A man wearing a WordPress t-shirt

Image - Matt Mullenweg

One of the things we often talk about in the podcast is how emotional we can get about the software we use. The devotion we have to tools sometimes makes us look and act a bit like sports team fans. We might initially approach choosing tools will a cool head, but sooner or later we're probably wearing the t-shirt. This fan-like devotion is certainly the case when it comes to WordPress.

WordPress is the most popular CMS by far. Of the top ten thousand websites using a CMS, 38% use WordPress. Many consider it to be the best CMS, but it does have its detractors. Security vulnerabilities, over reliance on third party plugins and the fact that it's primarily a blogging platform are among the most common criticisms. However, no CMS is perfect.

Not only is there no “best CMS” in general; there isn’t even a best CMS for you. All of these tools have drawbacks and shortcomings. Getting the right one means getting one that is the best fit to your scenarios and constraints. But it’s equally important to know the drawbacks.

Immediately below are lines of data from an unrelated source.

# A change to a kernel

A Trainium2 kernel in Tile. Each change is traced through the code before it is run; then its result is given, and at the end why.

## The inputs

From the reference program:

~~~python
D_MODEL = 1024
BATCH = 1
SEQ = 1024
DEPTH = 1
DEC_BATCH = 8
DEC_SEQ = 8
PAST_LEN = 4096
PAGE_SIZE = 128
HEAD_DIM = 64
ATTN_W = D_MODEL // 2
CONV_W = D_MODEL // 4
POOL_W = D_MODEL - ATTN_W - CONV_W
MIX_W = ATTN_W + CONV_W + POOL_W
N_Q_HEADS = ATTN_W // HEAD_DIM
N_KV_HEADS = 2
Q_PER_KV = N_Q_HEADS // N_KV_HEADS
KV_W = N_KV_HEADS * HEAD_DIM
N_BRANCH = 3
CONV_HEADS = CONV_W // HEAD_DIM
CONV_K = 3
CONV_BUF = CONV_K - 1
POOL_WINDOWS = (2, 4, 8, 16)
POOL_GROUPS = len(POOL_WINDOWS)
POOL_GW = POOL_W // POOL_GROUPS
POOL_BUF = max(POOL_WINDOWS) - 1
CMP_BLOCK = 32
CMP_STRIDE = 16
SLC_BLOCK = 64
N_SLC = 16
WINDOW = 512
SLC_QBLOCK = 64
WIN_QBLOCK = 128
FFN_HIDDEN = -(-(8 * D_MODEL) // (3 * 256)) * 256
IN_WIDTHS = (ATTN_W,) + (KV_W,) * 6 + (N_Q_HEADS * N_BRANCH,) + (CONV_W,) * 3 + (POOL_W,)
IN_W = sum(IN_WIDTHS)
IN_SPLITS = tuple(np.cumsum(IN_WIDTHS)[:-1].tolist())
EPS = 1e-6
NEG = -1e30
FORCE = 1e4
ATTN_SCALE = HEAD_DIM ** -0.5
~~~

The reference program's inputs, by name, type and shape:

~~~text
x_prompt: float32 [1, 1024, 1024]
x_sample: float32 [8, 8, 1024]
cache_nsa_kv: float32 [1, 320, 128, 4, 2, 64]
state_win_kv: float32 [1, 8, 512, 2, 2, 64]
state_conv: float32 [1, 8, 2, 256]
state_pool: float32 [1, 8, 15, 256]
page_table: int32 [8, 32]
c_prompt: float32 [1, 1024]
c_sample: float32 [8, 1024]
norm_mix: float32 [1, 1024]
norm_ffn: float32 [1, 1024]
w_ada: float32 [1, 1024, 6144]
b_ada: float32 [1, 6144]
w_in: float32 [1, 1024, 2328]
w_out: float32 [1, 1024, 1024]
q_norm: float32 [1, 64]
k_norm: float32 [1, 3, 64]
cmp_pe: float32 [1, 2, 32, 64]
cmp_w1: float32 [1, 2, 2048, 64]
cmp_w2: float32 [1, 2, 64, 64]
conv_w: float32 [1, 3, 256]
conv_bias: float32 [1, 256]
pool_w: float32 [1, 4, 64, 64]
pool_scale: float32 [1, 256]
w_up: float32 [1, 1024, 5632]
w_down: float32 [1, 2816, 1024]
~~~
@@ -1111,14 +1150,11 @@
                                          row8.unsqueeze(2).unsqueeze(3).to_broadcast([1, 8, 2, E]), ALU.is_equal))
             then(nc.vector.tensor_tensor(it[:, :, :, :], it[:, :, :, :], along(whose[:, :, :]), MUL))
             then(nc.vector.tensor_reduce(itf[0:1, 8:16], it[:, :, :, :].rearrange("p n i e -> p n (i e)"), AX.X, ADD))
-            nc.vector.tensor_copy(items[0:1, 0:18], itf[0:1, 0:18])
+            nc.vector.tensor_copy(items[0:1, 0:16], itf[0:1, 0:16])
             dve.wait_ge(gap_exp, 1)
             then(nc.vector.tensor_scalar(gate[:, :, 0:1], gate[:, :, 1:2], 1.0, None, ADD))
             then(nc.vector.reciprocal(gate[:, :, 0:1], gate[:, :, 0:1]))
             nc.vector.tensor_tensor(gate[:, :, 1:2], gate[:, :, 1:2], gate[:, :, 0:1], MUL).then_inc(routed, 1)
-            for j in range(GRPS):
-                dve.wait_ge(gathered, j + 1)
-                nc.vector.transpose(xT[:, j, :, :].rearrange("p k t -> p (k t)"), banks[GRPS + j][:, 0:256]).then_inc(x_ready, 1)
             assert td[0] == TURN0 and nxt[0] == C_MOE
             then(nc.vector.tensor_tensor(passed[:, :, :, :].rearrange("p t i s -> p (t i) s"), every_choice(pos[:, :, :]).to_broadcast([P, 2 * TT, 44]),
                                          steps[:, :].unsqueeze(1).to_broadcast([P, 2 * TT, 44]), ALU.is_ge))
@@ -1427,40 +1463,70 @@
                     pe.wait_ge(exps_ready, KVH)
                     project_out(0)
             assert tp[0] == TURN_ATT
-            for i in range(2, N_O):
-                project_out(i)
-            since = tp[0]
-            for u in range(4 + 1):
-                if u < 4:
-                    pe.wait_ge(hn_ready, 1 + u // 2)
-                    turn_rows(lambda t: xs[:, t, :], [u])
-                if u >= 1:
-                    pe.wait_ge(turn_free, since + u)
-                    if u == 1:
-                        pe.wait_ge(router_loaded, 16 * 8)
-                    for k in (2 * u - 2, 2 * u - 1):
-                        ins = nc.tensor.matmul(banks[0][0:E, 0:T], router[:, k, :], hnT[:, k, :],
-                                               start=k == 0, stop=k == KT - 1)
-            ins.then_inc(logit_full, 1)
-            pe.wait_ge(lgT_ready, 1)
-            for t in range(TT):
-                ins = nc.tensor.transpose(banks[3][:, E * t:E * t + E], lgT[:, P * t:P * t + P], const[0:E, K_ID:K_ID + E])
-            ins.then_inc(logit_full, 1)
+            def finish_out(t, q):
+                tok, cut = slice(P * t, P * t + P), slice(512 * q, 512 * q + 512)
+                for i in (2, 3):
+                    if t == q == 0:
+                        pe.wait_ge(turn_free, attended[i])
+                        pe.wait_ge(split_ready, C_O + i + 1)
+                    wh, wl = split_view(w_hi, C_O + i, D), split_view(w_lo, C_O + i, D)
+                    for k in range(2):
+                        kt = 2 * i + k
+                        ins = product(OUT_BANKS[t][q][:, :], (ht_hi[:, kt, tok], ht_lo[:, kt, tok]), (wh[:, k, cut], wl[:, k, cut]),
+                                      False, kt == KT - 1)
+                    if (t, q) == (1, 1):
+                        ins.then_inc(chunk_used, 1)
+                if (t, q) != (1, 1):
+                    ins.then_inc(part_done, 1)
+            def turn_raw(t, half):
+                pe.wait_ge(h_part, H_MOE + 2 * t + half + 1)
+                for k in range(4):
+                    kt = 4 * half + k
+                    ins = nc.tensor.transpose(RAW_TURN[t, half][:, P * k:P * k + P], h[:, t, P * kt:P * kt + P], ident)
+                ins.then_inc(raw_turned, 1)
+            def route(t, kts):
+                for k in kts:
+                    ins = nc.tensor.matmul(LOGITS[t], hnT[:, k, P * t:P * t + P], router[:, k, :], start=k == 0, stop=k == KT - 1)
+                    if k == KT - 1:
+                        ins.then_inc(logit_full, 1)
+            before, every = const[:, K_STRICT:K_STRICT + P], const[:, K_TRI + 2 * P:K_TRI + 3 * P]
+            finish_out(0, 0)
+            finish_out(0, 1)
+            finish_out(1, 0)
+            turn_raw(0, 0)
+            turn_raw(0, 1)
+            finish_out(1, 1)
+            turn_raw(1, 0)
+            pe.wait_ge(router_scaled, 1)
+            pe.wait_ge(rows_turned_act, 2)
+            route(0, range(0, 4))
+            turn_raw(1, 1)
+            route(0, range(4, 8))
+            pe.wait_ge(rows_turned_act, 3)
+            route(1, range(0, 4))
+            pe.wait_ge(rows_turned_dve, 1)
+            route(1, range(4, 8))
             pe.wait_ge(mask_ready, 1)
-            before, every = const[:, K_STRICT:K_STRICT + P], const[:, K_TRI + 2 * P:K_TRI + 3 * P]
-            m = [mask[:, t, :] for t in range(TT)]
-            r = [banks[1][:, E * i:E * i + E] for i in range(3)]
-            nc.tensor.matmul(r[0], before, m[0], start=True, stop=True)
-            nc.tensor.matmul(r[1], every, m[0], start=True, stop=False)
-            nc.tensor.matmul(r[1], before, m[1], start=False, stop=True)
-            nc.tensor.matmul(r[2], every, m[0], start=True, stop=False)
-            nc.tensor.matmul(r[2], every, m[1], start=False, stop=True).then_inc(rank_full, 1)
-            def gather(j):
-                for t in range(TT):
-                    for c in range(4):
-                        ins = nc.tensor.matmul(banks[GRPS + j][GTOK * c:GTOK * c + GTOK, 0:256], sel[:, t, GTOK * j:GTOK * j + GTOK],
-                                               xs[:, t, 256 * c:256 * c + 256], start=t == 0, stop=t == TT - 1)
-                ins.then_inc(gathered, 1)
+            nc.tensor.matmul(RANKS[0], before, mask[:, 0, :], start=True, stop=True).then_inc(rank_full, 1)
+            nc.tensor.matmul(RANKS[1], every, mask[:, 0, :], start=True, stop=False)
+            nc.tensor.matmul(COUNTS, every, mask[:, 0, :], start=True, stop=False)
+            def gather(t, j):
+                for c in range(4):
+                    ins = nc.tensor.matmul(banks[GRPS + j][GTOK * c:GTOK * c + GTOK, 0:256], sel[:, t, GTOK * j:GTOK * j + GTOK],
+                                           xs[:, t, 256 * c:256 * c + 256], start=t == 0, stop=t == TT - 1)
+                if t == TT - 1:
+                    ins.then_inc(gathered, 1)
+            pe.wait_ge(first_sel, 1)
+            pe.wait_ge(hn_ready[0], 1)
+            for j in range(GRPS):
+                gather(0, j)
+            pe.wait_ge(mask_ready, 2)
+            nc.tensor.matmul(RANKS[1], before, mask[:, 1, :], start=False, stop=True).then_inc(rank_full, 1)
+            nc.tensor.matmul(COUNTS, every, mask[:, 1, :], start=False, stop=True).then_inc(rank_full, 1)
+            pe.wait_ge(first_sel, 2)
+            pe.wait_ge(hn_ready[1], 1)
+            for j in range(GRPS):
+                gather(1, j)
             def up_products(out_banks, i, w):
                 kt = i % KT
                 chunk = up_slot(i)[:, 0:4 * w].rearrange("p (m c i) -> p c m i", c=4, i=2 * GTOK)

You’re not just committing to the awesome advantages — you’ll always get annoying problems in return.

Adriaan Bloem

I started out using WordPress, but now I use Perch CMS and I think it's brilliant. I'd probably even consider wearing a t-shirt if they did one. Ben, my Relative Paths co-host, uses WordPress and is happy with it. Emily and Lea, our guests, use ExpressionEngine, Statamic and Craft along with others, including occasional WordPress builds.

All CMSs have their strengths and weaknesses. So if we're a huge fan of WordPress, or another CMS and we don't take time to consider other options, we could be denying ourselves the opportunity to find something that works better for us and our clients.